HeadlinesBriefing favicon HeadlinesBriefing.com

Descript's AI Translation Pipeline Solves Dubbing's Timing Problem

OpenAI Blog •
×

Descript has rebuilt its translation pipeline to solve a fundamental problem in AI dubbing: translated speech often sounds unnatural because different languages take different amounts of time to express the same idea. The video editing platform redesigned its system using OpenAI's reasoning models to optimize for both semantic meaning and natural pacing during generation, not after.

Traditional dubbing workflows forced creators to either manually retime audio or rewrite translations to fit video segments. German, for example, typically requires more syllables than English for the same content, leading to audio that sounded sped up or slowed down. Early systems achieved only 40-60% of segments within acceptable pacing windows. Descript's new approach breaks transcripts into chunks, calculates target syllable counts using language-specific speaking rates, and prompts models to optimize for both timing and meaning simultaneously.

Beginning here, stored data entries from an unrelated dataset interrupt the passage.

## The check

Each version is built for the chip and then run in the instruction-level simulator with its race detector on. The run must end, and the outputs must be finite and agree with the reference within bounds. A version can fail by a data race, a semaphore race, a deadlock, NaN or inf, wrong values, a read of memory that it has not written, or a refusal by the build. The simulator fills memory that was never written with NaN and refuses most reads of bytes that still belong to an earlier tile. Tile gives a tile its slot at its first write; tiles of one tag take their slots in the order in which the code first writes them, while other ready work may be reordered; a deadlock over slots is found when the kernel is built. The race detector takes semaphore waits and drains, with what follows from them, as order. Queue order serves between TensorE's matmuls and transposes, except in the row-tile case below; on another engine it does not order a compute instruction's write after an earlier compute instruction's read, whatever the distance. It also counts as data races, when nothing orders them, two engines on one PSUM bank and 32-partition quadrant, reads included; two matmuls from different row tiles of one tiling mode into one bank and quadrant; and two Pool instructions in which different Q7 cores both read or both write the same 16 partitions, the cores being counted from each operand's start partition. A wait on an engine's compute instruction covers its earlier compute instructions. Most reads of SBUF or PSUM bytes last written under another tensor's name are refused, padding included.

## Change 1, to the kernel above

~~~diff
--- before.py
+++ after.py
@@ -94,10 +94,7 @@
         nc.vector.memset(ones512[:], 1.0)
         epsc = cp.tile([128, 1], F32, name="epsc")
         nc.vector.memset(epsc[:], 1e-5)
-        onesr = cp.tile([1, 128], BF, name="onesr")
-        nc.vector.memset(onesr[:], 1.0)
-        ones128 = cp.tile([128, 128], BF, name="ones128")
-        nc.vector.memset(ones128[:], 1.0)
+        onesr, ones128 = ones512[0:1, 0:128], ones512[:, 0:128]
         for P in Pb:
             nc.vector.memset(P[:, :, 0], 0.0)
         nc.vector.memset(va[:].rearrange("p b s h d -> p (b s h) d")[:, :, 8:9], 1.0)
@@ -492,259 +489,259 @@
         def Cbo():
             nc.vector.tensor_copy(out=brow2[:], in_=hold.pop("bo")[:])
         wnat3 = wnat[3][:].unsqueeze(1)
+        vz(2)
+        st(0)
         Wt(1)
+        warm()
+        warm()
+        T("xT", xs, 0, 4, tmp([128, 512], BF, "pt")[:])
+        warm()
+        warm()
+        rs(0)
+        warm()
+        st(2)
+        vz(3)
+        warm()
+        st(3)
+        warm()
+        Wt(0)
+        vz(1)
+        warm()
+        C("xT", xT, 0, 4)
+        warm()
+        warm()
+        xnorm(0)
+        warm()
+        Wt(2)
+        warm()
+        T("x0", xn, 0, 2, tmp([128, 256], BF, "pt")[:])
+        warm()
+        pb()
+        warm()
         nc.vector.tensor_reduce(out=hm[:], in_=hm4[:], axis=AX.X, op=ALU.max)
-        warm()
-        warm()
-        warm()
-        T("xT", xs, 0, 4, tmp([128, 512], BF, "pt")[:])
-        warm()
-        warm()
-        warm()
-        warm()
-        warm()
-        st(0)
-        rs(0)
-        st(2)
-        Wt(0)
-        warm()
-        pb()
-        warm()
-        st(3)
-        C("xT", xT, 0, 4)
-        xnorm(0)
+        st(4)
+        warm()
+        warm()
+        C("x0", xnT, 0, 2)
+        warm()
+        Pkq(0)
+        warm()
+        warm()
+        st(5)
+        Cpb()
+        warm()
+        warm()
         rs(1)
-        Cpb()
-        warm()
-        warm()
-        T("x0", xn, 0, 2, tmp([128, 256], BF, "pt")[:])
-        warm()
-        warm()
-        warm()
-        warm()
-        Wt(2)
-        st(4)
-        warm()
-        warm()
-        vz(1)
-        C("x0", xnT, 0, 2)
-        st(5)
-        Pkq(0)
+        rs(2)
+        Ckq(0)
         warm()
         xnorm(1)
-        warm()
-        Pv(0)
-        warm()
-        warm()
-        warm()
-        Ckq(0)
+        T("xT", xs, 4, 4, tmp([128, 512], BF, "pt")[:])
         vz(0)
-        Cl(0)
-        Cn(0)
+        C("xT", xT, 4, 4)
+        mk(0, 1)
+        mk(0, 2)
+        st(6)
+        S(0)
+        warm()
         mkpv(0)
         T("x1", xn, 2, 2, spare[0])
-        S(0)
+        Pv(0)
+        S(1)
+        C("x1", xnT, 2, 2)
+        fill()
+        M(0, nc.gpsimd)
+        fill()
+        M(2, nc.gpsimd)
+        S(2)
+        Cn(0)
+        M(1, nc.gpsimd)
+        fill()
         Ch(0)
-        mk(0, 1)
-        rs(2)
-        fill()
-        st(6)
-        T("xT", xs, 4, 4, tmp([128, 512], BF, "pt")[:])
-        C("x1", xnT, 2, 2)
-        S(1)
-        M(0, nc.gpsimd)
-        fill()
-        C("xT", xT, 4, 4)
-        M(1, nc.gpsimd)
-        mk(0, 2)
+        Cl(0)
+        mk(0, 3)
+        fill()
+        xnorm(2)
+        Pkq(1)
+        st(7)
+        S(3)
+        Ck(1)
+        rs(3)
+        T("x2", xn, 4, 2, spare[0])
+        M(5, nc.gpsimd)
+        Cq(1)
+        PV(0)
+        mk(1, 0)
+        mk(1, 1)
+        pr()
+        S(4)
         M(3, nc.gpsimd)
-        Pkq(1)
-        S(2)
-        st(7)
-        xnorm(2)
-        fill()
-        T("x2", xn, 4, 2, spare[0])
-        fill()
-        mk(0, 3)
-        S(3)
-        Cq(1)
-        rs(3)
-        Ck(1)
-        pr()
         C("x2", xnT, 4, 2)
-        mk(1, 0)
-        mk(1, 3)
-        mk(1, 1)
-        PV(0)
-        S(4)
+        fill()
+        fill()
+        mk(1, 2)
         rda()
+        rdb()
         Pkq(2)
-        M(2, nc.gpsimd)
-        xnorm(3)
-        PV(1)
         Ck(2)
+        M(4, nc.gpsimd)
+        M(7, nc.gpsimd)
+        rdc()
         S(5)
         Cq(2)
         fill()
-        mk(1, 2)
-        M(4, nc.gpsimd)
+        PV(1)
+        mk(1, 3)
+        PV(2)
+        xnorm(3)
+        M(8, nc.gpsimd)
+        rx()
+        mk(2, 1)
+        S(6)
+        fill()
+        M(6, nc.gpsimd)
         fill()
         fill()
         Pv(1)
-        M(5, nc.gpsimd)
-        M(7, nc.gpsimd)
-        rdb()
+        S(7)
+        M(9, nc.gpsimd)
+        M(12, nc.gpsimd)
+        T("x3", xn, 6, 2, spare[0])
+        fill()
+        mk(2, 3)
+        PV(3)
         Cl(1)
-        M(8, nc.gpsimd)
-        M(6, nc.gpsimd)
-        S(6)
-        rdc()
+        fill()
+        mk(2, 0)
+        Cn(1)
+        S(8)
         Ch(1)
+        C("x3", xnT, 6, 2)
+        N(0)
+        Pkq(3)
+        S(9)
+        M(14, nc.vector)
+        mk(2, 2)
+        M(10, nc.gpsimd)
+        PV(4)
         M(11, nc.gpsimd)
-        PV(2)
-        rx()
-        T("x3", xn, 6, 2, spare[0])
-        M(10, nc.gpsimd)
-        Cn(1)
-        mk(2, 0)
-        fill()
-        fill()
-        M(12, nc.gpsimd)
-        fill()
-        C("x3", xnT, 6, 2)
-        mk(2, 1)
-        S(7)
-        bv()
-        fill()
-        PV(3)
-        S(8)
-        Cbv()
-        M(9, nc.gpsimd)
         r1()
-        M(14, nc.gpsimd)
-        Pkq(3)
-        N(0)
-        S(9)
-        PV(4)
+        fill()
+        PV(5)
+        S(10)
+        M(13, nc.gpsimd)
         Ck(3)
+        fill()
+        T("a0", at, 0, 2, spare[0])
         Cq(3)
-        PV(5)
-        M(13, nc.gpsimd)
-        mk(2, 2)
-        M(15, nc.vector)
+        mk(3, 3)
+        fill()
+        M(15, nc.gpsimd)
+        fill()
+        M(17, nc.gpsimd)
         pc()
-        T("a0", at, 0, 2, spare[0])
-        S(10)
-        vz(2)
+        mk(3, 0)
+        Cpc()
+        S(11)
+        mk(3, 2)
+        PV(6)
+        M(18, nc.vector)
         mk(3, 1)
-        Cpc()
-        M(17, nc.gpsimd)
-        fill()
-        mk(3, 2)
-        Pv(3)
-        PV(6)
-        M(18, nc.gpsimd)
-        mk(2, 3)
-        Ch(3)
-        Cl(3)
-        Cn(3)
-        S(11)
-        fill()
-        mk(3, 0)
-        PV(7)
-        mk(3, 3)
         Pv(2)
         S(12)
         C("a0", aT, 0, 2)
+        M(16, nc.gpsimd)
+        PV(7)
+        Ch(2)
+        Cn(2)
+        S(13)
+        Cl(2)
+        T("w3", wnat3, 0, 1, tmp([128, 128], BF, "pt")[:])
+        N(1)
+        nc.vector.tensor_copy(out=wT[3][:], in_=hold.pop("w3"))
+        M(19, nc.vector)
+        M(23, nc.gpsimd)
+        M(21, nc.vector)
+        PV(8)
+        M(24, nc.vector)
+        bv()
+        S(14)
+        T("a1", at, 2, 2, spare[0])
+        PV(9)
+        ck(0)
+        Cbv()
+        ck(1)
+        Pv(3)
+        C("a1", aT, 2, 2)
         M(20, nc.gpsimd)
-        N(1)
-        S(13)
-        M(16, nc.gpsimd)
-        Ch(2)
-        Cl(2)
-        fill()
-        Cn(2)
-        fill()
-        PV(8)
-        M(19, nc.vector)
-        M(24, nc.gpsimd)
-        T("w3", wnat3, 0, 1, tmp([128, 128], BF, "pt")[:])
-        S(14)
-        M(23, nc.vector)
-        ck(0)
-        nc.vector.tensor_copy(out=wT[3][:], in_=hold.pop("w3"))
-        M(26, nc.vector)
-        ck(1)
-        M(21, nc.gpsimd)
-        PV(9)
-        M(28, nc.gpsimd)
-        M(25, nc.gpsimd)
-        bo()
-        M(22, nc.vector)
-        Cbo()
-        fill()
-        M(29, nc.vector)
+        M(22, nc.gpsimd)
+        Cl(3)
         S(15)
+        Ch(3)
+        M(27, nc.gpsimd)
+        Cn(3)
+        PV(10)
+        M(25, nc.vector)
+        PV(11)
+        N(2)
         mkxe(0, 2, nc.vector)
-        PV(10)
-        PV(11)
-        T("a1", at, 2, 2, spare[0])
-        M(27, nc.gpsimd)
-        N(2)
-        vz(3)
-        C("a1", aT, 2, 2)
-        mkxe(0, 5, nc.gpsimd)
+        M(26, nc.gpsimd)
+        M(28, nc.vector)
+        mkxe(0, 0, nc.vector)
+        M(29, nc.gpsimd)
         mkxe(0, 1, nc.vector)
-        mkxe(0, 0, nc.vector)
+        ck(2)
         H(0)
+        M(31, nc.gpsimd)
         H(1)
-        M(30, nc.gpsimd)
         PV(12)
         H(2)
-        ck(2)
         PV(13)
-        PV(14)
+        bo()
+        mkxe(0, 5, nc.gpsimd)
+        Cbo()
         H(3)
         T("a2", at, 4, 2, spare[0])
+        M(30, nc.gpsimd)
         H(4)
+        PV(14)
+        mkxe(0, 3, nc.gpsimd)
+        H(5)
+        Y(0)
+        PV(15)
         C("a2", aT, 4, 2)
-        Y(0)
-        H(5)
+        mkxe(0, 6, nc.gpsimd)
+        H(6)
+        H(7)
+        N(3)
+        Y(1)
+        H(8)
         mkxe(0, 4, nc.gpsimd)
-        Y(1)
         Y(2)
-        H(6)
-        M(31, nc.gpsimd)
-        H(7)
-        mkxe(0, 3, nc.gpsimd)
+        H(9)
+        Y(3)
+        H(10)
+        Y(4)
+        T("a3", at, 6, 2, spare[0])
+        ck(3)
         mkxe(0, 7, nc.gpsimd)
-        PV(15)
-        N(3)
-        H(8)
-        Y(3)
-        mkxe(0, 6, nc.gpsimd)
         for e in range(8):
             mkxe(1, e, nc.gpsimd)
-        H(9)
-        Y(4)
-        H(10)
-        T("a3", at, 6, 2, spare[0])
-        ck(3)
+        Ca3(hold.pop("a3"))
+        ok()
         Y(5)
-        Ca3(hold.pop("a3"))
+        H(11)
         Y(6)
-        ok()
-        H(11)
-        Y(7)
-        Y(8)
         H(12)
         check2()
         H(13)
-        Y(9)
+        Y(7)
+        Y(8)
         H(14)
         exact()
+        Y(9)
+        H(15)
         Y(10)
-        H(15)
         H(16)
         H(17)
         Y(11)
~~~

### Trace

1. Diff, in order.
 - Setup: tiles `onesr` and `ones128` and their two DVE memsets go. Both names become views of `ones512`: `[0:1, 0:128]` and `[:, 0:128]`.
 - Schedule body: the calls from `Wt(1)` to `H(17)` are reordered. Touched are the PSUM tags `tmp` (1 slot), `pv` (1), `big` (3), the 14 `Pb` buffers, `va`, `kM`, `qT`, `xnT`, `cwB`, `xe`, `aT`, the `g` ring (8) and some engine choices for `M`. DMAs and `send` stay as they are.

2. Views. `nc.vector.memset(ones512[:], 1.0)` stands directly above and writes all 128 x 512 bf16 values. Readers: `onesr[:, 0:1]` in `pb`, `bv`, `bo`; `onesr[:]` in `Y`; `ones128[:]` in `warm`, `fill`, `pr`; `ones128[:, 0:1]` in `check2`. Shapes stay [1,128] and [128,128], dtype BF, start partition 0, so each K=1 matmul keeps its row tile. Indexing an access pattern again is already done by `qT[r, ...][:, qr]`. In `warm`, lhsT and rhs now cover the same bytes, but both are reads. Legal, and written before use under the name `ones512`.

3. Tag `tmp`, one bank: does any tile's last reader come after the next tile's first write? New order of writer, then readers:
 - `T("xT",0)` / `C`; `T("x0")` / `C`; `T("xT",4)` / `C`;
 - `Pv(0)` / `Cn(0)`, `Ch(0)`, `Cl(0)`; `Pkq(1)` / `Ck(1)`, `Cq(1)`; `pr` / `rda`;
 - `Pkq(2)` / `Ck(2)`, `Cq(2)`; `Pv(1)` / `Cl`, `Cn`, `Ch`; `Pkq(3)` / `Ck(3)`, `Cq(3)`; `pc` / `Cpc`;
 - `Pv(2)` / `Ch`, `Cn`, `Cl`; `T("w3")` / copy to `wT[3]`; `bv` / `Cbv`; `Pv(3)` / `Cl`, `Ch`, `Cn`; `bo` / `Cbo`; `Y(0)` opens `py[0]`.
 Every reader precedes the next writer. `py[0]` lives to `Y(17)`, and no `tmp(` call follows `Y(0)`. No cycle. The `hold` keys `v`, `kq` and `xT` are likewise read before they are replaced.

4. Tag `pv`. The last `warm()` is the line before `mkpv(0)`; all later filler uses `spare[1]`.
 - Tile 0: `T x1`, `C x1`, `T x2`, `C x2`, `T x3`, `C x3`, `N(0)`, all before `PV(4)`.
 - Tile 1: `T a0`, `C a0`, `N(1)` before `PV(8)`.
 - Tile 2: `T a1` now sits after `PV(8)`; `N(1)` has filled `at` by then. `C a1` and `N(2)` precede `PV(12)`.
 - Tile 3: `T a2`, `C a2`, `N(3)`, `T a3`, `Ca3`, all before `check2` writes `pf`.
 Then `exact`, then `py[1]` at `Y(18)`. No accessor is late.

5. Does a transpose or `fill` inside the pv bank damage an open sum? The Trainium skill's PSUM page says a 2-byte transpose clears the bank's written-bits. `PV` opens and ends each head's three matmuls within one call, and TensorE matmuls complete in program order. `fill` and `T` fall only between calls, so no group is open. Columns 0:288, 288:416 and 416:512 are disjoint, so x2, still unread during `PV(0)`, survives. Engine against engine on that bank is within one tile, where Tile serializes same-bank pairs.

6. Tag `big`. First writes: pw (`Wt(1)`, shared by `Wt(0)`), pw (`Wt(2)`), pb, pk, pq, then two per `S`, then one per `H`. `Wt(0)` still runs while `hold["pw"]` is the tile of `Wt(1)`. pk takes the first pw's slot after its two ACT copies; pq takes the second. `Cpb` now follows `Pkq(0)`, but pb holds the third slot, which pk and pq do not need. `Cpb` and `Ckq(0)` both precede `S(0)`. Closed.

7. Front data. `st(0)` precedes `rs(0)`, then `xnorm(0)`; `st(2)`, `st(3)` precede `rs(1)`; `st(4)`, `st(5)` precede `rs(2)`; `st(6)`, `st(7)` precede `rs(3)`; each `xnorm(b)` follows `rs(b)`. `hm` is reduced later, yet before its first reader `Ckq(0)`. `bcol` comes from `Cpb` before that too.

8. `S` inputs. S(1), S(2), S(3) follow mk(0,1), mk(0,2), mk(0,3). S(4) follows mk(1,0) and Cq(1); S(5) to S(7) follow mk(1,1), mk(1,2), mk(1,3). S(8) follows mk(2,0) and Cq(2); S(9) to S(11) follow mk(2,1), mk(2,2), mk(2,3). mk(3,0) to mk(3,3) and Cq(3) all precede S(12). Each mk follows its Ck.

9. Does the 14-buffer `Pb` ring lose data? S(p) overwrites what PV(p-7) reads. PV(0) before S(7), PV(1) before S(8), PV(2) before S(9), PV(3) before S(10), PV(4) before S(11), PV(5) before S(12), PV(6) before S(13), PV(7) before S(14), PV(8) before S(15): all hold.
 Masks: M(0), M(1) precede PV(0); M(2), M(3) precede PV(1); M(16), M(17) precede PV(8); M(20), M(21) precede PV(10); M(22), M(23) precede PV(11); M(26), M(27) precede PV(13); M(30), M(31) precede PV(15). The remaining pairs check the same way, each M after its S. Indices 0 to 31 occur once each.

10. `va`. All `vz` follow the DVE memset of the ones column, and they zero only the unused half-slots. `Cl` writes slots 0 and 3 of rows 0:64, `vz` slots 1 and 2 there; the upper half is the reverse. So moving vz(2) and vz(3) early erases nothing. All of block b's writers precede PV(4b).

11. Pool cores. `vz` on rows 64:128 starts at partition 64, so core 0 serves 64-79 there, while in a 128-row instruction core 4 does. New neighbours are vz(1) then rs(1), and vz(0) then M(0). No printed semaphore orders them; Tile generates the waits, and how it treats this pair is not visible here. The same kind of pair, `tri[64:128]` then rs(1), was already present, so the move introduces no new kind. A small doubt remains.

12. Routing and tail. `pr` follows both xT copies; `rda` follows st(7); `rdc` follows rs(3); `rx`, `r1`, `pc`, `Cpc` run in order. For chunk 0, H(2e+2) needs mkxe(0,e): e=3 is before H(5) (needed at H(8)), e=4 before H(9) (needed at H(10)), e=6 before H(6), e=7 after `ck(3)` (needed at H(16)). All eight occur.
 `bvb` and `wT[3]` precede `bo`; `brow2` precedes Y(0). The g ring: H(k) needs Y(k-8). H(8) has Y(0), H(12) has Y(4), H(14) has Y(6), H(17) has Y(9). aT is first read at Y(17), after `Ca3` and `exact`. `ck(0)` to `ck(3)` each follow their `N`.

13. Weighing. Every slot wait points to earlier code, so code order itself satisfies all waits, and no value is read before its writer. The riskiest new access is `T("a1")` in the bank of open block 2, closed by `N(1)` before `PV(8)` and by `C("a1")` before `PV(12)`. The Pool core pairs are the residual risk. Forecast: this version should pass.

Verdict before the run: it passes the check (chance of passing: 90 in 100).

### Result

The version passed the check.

The results are measurable: duration adherence improved by 13-43 percentage points across languages, with 73-83% of segments now falling within natural pacing ranges. Semantic fidelity remained strong at 85.5% of segments rated four or five out of five. The company is now building batch processing capabilities for enterprise localization projects and exploring multimodal approaches that incorporate audio and video signals to preserve tone and emphasis in translations.